(Records from a data source)

******************************

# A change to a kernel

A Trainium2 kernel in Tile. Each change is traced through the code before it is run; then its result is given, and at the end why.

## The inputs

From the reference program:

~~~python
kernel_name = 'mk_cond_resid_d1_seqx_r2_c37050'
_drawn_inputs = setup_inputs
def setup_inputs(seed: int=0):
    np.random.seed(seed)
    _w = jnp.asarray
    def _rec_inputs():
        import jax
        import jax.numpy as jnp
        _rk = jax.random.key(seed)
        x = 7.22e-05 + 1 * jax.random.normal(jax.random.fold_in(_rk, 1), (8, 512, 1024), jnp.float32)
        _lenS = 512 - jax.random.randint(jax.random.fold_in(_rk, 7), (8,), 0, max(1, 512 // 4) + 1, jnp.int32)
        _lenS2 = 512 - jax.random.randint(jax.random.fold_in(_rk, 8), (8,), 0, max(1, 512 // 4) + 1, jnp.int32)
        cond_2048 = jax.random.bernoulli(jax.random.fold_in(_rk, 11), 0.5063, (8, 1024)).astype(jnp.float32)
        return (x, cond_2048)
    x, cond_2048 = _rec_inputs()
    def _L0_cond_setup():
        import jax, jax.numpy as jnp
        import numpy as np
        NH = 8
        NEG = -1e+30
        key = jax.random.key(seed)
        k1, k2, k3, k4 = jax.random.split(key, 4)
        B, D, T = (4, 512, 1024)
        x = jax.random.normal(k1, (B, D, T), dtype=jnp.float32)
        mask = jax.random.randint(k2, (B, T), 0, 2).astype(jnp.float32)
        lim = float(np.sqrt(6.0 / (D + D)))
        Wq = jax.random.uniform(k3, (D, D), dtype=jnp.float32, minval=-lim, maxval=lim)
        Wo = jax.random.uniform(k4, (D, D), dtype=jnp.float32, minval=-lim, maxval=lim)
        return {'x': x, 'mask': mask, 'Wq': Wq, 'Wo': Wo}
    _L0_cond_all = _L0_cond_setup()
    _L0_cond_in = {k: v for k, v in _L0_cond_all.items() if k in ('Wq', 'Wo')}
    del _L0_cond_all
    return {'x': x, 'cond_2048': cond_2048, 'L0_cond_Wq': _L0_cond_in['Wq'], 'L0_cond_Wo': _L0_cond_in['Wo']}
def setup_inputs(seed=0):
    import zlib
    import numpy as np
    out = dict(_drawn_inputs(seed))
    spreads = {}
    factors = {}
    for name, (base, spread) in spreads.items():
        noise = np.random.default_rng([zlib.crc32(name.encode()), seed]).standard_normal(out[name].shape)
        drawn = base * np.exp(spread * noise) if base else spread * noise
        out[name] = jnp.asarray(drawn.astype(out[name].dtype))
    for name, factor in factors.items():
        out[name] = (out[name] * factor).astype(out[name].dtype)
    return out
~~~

******************************

== ACTIVITY ==
Count how many lines in the data above hold "base", and give that number by itself.

== WRITTEN REPLY ==
2